In order to improve the efficacy of mild-PTT, small molecule drugs [23] or small interfering RNA [24] have been explored as combined strategies to transform “mildly activated autophagy” triggered by mild-PTT to “overactivated autophagy”. Compared with small interfering RNA, small molecule drugs have multiple merits such as convenient in use, low price and long-term stability. Compared with other small molecule drugs with autophagy activation ability, Curcumin (Cur), a potential antitumor phytochemical isolated from Curcuma longa, also inhibited osteoclastogenesis and expression of PD-L1 protein, improving the bone microenvironment [25, 26]. Cur may be a candidate drug that can effectively enhance cell apoptosis caused by PTT agents upon irradiation, reverse immunosuppressive microenvironment and inhibit bone resorption. The ideal PTT system should have the characteristics of easy preparation, high photothermal conversion efficiency and good biocompatibility. At present, researches explored multiple PTT reagents, such as carbon nanotubes [27], graphene oxide [28] and gold-based NPs [29] for tumor treatment. However, they still have shortcomings such as high cost, difficult biodegradation and complex synthesis process, which usually limit their clinical large-scale use [30]. Gallium based-liquid metals (LMs), as new functional materials, have attracted extensive attention in biomedical applications due to their favorable biocompatibility, biodegradability and intriguing physiochemical properties [31], [32], [33], and have become potential PTT reagents in tumor therapy [34, 35]. However, naked LM NPs exhibited serious stability defects due to fluidity and biodegradation under a mild acid tumor microenvironment, diminishing photothermal performance with the extension of irradiation time [36, 37]. Although various strategies have been explored to improve the stability of LM, mainly including organic materials such as thiolate ligands [38] or inorganic materials exampling silica shell [37]. Low drug loading rate, lack of on-demand drug release performance or poor degradation was the main obstacles for their application. Zeolite imidazole frame-8 (ZIF-8), a metal-organic framework nanomaterial with high biocompatibility, pH-response drug release and high loading capacity, has been widely explored in the delivery of therapeutic reagents [39].

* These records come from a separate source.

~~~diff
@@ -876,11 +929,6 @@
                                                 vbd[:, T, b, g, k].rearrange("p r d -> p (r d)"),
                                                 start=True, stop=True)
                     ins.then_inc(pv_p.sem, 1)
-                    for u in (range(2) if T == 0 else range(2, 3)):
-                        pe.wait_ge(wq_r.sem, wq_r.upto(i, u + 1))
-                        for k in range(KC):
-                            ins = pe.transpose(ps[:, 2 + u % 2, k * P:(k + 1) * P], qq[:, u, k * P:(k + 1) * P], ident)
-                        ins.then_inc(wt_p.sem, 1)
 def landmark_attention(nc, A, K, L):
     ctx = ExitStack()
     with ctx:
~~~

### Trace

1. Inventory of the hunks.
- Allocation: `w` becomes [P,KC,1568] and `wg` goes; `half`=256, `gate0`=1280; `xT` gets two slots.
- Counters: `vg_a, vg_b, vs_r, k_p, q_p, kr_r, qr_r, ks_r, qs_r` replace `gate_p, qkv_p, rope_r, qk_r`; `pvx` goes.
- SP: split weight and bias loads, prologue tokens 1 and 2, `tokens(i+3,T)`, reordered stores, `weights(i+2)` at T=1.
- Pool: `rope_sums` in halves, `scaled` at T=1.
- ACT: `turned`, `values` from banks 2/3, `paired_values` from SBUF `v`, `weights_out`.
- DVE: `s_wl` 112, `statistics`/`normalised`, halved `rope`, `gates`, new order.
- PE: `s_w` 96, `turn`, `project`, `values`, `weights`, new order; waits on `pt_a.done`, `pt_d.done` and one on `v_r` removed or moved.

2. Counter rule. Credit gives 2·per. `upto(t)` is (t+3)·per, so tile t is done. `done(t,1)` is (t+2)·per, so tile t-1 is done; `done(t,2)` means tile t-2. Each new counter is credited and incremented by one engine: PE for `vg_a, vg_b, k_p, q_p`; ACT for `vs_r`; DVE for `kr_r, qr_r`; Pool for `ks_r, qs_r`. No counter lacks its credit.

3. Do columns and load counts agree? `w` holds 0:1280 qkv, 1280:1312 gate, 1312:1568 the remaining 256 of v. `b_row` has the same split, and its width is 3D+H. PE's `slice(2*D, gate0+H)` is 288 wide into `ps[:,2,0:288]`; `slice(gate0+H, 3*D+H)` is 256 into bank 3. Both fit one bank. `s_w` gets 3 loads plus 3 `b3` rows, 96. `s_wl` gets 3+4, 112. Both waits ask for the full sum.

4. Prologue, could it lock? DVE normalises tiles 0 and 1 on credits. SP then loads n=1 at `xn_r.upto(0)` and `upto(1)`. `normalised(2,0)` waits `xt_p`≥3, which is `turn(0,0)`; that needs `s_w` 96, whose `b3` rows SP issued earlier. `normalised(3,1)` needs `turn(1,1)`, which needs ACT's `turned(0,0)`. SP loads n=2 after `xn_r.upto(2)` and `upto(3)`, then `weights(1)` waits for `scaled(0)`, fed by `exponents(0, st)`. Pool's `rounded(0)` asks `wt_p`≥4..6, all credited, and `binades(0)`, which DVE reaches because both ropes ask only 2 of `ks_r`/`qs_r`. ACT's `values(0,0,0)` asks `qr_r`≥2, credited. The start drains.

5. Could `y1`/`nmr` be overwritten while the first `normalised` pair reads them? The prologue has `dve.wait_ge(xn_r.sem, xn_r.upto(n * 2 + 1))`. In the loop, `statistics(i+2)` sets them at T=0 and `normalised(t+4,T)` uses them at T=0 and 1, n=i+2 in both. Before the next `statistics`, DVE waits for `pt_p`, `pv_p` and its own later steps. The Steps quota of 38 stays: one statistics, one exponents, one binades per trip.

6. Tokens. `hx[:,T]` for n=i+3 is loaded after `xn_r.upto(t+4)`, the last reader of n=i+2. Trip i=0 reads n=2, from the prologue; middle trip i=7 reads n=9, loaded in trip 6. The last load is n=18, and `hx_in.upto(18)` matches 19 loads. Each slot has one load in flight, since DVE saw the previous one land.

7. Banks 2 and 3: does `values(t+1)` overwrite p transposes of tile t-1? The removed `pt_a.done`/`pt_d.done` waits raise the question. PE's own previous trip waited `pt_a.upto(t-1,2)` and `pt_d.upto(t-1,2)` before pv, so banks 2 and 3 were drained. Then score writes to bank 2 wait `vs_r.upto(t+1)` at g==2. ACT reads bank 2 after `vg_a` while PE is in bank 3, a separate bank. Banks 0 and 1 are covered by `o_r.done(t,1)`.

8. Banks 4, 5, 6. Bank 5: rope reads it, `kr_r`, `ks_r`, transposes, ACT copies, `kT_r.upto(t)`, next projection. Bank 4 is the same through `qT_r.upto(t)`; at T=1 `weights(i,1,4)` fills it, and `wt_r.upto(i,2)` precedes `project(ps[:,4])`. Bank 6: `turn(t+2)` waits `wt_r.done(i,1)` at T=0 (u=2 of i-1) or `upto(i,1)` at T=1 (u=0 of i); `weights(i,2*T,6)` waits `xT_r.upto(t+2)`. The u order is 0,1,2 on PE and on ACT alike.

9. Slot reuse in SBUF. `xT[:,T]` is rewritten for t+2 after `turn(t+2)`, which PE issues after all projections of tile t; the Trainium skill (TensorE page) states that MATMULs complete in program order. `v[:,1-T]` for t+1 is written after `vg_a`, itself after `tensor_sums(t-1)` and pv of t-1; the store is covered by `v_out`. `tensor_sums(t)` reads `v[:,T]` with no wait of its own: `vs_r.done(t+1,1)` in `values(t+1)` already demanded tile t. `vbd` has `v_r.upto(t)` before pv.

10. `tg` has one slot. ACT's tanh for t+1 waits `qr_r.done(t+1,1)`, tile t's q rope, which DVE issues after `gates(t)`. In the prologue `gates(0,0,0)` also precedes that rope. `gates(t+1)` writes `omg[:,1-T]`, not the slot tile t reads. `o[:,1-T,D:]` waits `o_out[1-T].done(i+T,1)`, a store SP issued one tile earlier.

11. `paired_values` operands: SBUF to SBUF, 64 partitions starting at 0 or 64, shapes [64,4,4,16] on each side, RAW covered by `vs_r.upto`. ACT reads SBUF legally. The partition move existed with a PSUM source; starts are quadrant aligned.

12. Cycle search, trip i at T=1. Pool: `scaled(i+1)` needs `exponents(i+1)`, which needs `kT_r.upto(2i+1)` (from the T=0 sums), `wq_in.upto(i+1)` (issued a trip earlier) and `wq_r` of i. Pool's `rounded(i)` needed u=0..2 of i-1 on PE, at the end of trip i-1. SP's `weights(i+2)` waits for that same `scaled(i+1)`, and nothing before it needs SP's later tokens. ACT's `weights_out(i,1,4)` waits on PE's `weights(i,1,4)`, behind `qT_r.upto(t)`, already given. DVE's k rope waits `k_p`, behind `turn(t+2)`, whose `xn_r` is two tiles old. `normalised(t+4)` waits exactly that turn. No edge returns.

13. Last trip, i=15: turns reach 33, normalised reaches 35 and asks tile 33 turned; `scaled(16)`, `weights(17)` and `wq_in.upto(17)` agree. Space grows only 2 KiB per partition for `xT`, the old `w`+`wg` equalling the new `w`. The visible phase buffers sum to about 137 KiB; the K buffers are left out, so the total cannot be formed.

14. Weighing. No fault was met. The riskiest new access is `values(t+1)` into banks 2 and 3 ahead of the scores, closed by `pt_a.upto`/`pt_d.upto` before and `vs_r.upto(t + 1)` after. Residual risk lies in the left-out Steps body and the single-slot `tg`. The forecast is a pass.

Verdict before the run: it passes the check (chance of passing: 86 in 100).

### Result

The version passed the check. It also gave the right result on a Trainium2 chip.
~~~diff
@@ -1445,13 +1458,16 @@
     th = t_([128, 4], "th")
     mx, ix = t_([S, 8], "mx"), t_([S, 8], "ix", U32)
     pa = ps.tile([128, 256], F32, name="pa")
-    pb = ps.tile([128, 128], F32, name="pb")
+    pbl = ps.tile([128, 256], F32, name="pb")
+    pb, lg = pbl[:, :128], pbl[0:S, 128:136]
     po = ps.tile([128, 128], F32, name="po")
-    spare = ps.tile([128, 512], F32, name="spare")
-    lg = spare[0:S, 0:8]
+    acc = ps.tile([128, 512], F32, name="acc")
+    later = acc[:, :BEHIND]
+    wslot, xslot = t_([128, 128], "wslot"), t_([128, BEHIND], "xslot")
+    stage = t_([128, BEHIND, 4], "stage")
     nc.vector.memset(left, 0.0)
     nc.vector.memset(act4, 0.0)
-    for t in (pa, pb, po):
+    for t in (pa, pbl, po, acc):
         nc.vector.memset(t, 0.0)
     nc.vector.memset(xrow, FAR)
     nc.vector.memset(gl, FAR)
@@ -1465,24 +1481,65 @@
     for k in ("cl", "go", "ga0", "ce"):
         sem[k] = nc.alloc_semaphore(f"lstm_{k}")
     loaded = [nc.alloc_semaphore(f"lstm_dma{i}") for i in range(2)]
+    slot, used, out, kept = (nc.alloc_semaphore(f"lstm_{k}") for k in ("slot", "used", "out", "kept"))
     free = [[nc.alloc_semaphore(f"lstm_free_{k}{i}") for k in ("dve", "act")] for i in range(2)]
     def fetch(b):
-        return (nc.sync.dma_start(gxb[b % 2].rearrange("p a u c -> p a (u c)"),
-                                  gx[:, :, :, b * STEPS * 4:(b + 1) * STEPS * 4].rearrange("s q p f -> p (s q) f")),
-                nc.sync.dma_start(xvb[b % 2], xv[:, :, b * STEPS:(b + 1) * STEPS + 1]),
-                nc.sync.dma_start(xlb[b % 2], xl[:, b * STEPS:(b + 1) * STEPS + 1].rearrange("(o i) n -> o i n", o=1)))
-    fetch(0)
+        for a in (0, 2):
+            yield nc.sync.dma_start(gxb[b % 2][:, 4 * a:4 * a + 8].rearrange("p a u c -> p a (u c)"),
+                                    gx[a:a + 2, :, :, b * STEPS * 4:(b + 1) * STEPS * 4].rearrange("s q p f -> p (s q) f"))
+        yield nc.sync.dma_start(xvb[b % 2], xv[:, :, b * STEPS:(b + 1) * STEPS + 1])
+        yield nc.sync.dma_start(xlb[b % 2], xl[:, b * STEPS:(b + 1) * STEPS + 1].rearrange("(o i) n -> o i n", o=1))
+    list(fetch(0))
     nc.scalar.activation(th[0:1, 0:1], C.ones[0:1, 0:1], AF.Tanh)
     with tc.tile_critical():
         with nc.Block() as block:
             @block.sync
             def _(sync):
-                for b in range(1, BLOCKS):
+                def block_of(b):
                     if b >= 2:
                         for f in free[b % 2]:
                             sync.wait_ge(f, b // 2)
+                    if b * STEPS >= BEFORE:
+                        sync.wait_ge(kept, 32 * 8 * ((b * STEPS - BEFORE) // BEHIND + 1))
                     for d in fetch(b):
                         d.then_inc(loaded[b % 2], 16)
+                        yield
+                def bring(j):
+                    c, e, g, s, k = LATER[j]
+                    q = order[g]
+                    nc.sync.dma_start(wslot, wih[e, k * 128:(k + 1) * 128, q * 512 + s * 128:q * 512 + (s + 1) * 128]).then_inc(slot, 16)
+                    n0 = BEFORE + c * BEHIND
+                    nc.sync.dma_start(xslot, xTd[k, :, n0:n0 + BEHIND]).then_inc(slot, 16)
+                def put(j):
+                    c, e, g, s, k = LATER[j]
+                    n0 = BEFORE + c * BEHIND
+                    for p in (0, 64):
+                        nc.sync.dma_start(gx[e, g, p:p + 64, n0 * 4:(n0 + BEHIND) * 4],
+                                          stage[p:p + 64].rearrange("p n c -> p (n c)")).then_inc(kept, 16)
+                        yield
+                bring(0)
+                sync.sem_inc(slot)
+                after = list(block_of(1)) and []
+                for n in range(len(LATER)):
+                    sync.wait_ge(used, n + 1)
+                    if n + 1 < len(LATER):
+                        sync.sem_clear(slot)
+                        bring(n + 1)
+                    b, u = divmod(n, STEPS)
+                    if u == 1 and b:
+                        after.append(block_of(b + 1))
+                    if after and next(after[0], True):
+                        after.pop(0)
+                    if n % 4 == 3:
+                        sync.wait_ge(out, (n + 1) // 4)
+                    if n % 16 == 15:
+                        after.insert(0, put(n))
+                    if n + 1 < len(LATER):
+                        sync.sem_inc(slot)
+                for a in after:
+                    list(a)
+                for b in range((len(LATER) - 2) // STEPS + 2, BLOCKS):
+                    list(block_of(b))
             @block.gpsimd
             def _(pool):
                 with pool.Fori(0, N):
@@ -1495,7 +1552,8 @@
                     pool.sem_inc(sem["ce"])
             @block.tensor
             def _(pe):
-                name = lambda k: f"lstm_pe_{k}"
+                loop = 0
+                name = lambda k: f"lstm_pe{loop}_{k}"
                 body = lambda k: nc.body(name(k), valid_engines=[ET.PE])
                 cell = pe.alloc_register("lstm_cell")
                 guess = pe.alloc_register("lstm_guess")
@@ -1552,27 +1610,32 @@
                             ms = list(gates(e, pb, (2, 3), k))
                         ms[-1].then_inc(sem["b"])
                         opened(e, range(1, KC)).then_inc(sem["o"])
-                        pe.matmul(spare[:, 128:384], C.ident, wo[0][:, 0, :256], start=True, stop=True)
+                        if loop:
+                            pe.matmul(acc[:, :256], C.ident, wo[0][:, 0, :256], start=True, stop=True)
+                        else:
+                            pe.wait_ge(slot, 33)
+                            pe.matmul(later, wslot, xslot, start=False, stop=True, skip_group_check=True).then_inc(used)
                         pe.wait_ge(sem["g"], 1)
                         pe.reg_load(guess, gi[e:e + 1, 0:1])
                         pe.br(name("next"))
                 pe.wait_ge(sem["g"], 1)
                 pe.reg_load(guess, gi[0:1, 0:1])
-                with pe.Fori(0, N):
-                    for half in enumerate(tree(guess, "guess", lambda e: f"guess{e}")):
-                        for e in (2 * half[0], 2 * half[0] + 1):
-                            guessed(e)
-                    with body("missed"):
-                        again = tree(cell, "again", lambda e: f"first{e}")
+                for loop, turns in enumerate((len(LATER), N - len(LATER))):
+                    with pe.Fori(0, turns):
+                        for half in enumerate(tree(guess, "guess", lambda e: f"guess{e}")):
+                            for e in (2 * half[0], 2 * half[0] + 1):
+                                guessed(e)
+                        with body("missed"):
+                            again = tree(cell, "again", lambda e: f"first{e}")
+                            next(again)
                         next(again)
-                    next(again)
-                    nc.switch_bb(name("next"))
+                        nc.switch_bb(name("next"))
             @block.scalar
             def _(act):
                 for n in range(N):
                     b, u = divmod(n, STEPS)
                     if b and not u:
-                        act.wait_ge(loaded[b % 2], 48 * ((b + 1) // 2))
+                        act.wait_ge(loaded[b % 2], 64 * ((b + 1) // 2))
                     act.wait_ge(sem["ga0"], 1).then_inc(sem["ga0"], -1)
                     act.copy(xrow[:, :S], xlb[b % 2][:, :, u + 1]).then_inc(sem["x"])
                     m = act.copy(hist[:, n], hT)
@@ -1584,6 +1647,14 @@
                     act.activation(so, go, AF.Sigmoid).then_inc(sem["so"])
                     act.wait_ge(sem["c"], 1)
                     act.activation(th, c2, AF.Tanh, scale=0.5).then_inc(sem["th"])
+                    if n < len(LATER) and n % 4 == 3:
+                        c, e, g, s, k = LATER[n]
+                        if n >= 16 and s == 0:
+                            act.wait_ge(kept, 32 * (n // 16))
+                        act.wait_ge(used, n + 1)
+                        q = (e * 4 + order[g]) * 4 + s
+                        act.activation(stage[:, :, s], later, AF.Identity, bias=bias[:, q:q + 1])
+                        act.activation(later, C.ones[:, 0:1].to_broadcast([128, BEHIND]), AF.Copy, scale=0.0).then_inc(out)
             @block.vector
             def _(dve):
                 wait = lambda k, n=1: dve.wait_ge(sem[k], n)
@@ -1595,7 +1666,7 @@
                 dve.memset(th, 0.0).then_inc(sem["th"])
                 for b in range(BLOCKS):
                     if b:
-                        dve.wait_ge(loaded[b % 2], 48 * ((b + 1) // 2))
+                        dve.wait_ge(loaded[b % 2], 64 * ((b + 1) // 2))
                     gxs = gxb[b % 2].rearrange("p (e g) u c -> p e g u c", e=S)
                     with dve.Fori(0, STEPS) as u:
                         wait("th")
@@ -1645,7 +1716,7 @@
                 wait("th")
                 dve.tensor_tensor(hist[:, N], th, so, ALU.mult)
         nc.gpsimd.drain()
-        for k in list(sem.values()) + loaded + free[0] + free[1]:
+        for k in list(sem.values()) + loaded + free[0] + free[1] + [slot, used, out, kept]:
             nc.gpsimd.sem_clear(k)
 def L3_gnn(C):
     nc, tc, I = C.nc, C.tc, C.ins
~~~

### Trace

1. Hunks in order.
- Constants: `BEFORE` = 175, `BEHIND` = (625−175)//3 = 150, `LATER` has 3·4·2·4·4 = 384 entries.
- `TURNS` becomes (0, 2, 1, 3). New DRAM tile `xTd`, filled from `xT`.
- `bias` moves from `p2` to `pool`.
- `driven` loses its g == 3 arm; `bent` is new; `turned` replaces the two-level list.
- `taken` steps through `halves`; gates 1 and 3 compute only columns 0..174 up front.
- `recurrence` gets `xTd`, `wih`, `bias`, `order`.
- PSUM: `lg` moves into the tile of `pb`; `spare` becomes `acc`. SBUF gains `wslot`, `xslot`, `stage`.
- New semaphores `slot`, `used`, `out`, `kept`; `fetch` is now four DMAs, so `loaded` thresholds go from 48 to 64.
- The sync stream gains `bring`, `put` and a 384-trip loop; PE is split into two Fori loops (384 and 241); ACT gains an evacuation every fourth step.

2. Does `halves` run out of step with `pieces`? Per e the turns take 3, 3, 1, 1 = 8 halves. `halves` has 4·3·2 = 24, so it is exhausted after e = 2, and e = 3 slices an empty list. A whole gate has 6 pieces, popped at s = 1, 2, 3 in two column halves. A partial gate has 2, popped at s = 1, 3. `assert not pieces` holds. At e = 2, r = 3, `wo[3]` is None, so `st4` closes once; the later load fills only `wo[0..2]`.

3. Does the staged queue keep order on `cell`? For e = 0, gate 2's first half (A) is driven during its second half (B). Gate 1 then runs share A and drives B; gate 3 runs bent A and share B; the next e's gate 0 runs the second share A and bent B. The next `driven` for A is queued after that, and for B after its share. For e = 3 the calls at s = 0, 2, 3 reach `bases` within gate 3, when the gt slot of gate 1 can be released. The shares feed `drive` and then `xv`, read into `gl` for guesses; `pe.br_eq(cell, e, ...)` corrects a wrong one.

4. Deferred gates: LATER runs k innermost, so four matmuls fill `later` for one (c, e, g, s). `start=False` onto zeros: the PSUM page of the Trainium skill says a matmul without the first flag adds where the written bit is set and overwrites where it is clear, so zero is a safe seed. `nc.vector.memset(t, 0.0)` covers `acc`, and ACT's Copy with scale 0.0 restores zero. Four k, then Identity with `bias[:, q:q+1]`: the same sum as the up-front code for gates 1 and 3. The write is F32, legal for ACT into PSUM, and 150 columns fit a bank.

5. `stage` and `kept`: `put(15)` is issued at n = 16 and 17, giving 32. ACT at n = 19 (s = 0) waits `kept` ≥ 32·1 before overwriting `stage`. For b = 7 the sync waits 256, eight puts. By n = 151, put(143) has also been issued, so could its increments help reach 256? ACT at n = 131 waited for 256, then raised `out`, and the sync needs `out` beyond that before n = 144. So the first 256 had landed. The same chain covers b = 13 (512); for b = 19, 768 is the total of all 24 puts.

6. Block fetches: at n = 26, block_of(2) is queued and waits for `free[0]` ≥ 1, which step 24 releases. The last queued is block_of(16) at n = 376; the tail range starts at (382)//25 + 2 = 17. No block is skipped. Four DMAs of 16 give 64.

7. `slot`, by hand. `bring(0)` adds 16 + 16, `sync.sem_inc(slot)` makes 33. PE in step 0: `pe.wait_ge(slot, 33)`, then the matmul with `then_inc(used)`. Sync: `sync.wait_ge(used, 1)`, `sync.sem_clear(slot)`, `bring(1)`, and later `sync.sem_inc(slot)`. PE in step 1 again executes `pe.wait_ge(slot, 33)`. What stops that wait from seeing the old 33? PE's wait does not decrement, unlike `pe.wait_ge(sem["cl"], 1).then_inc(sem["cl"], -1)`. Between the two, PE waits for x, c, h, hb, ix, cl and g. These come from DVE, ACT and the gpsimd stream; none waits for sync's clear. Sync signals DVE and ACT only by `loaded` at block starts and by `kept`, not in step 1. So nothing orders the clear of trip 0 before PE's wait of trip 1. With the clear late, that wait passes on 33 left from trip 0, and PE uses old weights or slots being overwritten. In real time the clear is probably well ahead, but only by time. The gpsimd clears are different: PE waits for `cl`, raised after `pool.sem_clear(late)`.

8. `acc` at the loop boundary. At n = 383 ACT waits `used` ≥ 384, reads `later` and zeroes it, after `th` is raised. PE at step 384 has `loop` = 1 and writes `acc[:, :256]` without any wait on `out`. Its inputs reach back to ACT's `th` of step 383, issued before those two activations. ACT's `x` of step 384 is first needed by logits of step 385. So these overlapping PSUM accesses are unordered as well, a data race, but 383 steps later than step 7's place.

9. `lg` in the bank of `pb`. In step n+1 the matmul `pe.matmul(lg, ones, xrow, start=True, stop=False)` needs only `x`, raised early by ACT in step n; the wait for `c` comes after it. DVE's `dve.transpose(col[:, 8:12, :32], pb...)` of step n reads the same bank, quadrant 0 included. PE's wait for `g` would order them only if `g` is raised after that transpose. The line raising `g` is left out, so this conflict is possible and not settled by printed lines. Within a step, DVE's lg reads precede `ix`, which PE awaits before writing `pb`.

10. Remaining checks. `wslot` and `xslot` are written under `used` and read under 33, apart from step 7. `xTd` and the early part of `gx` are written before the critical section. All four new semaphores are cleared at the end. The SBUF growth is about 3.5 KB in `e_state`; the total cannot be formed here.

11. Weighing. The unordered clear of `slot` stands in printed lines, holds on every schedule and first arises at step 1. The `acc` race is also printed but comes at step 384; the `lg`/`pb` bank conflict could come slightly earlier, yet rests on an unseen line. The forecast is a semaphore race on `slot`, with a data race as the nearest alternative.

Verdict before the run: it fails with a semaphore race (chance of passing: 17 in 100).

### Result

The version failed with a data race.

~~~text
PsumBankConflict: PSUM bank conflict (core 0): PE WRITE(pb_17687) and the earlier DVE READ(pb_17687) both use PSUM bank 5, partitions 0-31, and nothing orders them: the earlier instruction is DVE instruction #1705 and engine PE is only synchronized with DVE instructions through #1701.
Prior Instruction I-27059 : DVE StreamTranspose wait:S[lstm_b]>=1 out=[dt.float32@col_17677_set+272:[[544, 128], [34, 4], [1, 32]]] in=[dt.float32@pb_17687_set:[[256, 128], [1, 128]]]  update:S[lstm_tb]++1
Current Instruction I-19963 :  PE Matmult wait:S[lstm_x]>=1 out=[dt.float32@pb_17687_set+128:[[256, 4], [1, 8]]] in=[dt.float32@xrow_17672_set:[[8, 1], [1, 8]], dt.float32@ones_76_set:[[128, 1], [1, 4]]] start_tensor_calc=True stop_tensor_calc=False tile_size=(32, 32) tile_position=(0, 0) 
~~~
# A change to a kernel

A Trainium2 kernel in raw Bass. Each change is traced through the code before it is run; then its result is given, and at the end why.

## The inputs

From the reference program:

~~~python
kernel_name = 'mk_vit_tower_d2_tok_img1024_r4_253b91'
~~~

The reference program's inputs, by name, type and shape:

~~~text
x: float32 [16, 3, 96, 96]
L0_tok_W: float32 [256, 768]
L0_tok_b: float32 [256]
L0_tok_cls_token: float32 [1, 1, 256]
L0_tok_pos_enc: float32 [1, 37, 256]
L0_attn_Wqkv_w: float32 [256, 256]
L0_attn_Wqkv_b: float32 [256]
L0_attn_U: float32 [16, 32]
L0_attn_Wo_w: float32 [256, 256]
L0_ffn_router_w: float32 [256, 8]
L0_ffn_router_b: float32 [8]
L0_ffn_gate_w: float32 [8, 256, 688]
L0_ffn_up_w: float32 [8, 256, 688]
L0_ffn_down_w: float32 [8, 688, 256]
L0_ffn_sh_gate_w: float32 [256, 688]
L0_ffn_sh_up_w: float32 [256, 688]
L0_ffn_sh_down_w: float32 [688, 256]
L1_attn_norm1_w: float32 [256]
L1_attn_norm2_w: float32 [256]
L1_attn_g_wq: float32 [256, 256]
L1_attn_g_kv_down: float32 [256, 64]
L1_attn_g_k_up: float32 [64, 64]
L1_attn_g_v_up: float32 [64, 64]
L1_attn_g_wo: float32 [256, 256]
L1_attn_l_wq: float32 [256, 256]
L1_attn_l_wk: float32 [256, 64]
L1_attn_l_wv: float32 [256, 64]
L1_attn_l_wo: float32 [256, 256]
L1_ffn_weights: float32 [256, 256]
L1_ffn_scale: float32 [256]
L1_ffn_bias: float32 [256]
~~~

Herein, a ZIF-8 functionalized LM-based nanoparticle was successfully designed to both inhibit tumor growth and bone resorption by modulating the bone microenvironment and activating autophagy “on demand”. As shown in Scheme 1, a core-shell structure was constructed from zeolitic imidazolate framework-8 (ZIF-8) and LM NPs modified by silicon layer, in which the autophagy activator Cur was enclosed inside ZIF-8. Then, the acquired substance was functionalized with hyaluronic acid (HA)/alendronate (ALN) (obtained as CLALN). The ZIF-8 coating was designed to achieve specific release of Cur in tumors. And the purpose of HA/ALN functionalization was to overcome physiological barriers, prevent premature drug leakage, and then enhance the accumulation of CLALN in bone metastatic tumor region and ingestion of target cells. After intravenous injection, CLALN would be immediately decomposed and released autophagy activator Cur due to its pH-response, which was accompanied by triggering mild autophogy level. Next, the mild temperature was applied to rapidly induce “overactivated autophagy” through the combination of Cur and PPT, which would successfully realize autophagic cell death. Meanwhile, Cur would show anti-bone resorption effect in combination with ALN in bone microenvironment. More importantly, CLALN would inhibit the expression of PD-L1 protein and recruit more active immune T cells, thereby alleviating the immunosuppressive microenvironment induced by mild-PTT. This well-designed CLALN with efficient photothermal conversion efficiency and autophagy activation was discussed in detail in vitro and in vivo.